Oil prices rose today, heading for weekly gains of more than 3% as US jobs data calmed demand concerns and continued fears of a widening conflict in the Middle East. Brent crude futures rose two cents, or 0.03%, to $79.18 a barrel and U.S. West Texas Intermediate crude futures rose ten cents to $76.29 a barrel. Brent and WTI are set to post gains of more than 3% on a weekly basis. China’s consumer price index rose slightly faster than expected last month, rising 0.5 percent from a year earlier in July versus a 0.2 percent rise in June and exceeding the expected 0.3 percent increase in a Reuters poll of economists, data from China’s statistics bureau showed on Friday. Inflation data pushed Chinese stocks higher, although analysts attributed the price rise to weather turbulence that affected food supplies and warned there were few signs of a recovery in consumer demand. Sentiment in the United States improved after data showed the number of Americans filing new applications for unemployment benefits fell more than expected last week, suggesting that fears of a labor market disintegration were exaggerated and eased recession fears. The dollar rose after the jobs data. However, a stronger dollar usually tends to lower oil prices, as buyers using other currencies have to pay more for dollar-denominated crude. In another price support, Libya’s National Oil Corporation declared a force majeure situation at the Sharara oil field as of Wednesday, the company said in an official statement, adding that it had gradually reduced the field’s production due to the protests.

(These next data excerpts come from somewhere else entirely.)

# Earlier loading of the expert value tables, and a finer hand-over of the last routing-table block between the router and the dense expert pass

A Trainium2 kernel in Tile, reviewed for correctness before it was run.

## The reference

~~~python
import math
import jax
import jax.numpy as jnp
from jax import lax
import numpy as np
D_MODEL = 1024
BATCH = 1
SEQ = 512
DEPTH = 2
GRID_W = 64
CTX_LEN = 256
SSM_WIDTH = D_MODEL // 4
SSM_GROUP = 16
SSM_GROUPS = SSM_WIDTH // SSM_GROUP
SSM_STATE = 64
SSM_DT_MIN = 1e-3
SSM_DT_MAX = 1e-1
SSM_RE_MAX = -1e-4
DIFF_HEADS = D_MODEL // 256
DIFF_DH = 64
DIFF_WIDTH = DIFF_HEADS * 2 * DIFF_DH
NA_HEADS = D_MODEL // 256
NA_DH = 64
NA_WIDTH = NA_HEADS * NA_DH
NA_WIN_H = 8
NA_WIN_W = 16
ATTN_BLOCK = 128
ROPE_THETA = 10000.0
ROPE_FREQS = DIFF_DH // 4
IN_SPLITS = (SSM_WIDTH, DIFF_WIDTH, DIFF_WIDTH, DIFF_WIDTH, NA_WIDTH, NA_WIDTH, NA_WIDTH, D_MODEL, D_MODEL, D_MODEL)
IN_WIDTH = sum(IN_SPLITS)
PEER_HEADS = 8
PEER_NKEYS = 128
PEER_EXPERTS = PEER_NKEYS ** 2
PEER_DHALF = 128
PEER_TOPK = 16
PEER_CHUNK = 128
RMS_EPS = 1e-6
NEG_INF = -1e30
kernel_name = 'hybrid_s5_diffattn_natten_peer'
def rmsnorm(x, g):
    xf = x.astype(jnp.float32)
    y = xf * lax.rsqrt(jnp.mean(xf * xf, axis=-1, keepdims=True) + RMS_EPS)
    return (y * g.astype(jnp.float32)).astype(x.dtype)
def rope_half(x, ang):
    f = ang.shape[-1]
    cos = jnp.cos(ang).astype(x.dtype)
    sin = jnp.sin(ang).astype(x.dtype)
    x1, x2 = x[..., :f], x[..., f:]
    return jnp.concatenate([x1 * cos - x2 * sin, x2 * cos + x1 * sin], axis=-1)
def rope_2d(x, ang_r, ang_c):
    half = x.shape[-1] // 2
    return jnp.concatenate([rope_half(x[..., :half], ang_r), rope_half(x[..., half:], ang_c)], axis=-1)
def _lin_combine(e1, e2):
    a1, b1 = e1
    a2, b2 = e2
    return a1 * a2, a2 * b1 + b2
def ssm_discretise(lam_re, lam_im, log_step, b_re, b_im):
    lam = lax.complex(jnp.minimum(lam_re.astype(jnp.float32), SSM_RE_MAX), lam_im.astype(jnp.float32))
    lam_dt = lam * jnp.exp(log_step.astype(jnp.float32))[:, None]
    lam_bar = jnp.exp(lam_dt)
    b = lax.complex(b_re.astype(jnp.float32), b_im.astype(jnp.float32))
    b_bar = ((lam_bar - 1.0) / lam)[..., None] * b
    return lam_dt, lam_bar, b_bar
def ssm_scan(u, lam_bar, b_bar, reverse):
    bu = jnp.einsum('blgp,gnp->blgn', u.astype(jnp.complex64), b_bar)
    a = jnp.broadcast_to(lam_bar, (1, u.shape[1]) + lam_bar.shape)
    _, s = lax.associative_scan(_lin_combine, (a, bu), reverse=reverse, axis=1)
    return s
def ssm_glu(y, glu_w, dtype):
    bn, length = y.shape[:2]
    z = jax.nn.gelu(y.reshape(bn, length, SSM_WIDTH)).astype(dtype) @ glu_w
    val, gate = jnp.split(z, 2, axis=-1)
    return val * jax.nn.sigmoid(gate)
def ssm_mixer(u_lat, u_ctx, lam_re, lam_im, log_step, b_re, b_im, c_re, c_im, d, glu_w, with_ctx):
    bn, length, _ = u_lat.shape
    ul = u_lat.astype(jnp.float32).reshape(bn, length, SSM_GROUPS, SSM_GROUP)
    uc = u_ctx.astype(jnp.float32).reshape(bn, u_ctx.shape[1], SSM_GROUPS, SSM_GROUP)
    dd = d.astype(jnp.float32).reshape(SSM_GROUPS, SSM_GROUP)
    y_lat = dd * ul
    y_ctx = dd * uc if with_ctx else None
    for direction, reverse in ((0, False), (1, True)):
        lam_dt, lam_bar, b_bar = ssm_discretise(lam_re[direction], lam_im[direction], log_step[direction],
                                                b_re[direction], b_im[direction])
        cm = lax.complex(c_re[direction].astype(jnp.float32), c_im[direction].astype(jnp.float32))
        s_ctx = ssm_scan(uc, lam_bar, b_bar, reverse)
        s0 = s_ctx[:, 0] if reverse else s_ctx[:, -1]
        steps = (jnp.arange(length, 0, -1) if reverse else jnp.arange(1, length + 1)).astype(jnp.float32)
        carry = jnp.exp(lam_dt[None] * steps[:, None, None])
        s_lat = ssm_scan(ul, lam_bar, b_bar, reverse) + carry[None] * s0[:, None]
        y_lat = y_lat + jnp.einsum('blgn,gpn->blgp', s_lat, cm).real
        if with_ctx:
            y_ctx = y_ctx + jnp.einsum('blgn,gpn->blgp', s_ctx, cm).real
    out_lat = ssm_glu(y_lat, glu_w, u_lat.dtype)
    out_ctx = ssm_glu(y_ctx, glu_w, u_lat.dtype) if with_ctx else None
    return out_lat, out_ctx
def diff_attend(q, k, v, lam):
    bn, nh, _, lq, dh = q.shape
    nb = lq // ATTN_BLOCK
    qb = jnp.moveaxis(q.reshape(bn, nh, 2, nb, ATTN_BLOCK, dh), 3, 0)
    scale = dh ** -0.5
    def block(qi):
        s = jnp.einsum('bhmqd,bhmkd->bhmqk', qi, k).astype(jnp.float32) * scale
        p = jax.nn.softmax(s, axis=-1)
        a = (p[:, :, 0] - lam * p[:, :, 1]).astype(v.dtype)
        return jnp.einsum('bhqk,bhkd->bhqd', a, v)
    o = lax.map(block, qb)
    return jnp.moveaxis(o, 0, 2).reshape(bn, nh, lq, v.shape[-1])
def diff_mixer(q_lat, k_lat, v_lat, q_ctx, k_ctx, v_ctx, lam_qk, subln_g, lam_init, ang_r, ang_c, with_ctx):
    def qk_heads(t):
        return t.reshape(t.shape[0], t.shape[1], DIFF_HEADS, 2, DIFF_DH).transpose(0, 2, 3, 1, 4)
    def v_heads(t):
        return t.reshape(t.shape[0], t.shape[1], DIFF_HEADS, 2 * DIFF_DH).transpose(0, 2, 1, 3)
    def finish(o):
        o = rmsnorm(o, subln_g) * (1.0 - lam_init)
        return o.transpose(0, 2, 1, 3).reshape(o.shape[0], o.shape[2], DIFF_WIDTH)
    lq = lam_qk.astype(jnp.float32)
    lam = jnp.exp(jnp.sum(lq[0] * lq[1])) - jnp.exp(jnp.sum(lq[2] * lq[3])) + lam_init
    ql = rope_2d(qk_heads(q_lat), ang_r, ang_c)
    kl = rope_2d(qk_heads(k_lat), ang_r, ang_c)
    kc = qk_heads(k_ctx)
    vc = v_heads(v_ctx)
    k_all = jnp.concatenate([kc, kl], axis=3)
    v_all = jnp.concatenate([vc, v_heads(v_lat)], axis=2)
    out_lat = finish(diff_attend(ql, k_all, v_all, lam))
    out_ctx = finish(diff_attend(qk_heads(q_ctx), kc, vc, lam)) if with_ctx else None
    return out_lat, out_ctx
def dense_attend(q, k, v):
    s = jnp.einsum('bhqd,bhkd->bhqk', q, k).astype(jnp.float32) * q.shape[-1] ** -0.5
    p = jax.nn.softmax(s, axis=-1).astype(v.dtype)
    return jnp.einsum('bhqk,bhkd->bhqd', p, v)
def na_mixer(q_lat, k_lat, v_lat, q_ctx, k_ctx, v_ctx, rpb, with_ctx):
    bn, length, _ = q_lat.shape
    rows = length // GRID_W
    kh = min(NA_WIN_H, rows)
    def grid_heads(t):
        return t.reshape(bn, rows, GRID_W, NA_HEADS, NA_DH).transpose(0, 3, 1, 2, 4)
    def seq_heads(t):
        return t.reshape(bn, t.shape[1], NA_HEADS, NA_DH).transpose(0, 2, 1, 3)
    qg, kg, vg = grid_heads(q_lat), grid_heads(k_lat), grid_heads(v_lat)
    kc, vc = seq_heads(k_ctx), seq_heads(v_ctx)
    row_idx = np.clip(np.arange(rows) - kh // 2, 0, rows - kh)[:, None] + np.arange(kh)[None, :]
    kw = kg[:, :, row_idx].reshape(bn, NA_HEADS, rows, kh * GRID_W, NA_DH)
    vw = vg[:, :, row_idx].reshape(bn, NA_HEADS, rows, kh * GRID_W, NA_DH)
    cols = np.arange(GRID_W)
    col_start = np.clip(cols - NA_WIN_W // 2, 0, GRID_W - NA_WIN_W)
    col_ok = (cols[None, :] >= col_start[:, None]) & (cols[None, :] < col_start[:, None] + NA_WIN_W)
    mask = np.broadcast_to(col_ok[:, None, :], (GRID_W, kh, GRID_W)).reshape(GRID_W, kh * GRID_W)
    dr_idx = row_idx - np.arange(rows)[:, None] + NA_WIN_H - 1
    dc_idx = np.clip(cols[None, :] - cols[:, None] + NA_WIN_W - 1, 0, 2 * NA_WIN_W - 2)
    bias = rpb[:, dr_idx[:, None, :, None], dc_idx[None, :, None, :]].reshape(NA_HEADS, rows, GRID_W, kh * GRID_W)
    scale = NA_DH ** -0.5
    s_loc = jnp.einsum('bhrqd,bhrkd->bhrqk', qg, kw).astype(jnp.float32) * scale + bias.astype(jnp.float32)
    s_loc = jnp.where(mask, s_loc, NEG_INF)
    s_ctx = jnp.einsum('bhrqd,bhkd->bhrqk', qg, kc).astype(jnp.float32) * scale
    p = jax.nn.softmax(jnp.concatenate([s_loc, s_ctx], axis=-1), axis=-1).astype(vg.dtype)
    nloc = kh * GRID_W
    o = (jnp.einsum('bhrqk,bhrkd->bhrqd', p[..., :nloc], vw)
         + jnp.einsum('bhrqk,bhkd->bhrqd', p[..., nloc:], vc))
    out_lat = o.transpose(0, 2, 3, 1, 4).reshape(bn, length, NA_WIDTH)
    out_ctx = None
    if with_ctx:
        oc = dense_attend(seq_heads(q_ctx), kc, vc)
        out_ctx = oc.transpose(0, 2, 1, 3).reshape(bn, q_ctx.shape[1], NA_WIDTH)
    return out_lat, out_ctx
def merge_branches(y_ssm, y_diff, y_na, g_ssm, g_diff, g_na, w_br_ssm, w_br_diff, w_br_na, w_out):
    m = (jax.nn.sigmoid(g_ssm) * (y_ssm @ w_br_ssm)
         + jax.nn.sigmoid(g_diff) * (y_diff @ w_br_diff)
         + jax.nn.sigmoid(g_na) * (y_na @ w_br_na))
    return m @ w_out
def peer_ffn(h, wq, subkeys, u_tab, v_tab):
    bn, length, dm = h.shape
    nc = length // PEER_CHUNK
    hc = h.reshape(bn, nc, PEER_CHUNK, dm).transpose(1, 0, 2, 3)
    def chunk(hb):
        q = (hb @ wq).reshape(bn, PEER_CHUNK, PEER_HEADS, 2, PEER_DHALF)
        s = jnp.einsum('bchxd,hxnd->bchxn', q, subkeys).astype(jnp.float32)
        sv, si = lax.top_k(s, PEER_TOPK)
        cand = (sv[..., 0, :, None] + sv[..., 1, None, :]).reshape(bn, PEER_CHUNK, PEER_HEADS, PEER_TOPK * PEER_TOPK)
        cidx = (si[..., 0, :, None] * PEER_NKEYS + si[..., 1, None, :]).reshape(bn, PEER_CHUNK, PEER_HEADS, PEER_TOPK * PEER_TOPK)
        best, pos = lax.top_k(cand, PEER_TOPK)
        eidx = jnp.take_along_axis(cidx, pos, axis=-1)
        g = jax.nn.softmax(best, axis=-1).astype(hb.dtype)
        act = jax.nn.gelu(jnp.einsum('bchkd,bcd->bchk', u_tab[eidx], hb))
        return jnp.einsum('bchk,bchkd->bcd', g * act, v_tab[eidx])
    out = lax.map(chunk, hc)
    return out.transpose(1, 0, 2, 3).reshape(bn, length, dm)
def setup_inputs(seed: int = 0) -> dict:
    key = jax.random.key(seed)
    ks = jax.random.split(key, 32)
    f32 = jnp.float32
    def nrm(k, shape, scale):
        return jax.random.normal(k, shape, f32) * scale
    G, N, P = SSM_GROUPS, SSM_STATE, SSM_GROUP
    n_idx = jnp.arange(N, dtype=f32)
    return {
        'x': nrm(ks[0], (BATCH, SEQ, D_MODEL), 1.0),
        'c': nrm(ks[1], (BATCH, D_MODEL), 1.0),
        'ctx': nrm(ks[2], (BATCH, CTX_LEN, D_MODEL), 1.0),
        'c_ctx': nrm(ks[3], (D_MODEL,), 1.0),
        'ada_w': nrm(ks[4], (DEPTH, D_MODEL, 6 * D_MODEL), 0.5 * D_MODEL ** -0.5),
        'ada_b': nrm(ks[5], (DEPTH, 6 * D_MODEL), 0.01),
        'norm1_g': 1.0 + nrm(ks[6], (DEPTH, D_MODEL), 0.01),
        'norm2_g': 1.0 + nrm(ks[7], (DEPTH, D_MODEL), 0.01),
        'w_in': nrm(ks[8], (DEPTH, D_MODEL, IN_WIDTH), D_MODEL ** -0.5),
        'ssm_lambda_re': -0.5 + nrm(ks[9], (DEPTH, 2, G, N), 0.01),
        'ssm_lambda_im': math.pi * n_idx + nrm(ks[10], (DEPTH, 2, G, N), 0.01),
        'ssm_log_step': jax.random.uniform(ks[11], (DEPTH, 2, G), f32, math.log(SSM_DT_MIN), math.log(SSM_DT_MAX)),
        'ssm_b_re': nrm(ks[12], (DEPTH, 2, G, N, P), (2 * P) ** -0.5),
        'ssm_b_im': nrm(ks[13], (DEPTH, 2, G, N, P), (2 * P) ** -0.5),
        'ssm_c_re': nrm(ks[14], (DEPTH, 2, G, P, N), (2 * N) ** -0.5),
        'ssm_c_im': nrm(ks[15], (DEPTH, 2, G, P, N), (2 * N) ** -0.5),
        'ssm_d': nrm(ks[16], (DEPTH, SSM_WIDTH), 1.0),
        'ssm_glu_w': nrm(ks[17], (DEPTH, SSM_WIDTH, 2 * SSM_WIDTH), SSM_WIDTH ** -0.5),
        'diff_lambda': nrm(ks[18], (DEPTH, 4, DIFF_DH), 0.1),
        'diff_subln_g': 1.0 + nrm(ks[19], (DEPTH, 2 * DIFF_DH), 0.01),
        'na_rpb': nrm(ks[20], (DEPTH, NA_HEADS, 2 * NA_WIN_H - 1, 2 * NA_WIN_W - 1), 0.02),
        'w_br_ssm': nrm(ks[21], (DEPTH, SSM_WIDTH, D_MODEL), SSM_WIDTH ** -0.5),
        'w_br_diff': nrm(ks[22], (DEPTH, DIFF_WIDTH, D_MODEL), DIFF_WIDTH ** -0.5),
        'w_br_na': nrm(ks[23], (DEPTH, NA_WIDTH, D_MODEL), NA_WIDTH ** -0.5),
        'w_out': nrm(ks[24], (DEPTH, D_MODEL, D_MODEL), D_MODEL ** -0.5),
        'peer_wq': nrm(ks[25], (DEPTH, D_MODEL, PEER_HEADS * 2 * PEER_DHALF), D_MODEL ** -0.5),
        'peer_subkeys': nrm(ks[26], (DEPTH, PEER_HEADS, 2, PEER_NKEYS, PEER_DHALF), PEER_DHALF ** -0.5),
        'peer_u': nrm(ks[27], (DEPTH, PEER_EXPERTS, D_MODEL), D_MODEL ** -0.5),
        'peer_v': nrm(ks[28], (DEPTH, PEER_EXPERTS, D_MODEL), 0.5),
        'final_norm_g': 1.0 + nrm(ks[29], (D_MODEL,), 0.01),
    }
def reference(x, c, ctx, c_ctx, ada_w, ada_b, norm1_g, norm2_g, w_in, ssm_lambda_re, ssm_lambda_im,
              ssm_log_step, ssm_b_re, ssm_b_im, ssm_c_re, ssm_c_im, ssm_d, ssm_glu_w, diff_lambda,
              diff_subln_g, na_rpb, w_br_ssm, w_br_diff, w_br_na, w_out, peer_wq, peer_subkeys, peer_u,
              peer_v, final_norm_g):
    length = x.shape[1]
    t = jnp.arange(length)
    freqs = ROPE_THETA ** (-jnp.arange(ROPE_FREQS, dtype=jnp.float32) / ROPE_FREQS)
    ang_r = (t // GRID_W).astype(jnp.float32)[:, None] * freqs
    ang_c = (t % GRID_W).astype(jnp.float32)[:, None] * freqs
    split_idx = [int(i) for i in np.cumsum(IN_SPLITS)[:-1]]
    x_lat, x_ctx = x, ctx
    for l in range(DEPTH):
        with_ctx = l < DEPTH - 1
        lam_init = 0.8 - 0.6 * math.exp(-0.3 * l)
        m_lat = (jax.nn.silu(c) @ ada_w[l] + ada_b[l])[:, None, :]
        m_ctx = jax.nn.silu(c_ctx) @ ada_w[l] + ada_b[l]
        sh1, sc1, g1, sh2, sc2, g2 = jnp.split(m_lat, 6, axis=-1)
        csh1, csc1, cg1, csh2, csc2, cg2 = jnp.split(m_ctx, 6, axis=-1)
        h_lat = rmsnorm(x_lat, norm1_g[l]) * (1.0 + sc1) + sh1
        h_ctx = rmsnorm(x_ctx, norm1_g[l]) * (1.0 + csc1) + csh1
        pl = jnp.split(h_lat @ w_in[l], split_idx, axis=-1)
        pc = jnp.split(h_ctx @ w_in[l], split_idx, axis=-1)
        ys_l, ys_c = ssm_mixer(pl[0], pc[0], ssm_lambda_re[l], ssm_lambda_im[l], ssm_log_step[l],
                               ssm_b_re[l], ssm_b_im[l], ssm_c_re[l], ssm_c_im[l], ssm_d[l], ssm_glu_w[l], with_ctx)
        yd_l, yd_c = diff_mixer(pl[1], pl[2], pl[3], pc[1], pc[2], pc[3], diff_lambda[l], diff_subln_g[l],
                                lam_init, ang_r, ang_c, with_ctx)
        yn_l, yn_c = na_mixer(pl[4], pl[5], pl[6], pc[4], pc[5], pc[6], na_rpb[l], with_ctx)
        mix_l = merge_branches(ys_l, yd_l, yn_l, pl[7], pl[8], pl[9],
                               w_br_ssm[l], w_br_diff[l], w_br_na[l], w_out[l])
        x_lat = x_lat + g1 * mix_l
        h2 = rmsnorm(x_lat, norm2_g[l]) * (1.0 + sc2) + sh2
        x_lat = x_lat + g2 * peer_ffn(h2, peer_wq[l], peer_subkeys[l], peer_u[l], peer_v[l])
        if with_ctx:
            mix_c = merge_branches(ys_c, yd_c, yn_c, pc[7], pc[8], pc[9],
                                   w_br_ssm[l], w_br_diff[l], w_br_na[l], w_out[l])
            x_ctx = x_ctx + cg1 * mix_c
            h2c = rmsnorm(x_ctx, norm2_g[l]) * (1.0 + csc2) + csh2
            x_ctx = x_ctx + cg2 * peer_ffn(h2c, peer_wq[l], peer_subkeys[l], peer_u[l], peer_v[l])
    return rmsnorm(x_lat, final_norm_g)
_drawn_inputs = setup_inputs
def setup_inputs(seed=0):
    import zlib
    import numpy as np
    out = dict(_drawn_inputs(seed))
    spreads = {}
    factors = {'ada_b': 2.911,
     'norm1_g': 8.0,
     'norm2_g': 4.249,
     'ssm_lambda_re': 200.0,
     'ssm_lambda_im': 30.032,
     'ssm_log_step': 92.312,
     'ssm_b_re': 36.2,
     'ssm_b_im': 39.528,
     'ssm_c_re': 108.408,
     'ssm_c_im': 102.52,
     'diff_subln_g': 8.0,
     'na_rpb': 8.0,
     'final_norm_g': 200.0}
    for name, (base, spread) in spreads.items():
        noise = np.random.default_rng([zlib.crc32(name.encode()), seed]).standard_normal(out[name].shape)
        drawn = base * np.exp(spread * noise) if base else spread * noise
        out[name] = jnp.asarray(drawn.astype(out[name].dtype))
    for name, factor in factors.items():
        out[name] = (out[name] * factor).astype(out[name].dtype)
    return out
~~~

How did US jobs data affect oil price?
Recent US jobs data has significantly impacted oil prices, achieving a significant rise. When the figures were published, the data showed a larger-than-expected decline in jobless claims, indicating a marked strength in the US labor market. This decline reflects that the US economy may be more resilient than previously thought, boosting confidence in economic stability and encouraging investor optimism about increased demand for Energy.The rise in the number of Americans filing for unemployment benefits is an important indicator of the state of the labor market. When the number of such applications decreases, it is understood that the economy may be in good shape and companies continue to hire rather than lay off workers, indicating strong economic activity. This activity could translate into an increase in demand for energy, including oil, as economic growth requires more fuel for transportation and transport operations. Manufacturing.However, the impact of jobs data on oil prices remains a bit complicated. After the release of the data, the US dollar saw a rally, as the strength of the US economy reflects economic stability that may strengthen the value of the currency. However, a stronger dollar could raise the cost of oil for international buyers, which could lead to downward pressure on prices. But in this case, the positive impact of the jobs data on the US economy was clear. All bigger, as improvements in the labor market supported overall market sentiment and contributed to pushing oil prices higher. In conclusion, the US jobs data contributed to pushing oil prices higher by boosting confidence in the economy and increasing expectations of energy demand growth.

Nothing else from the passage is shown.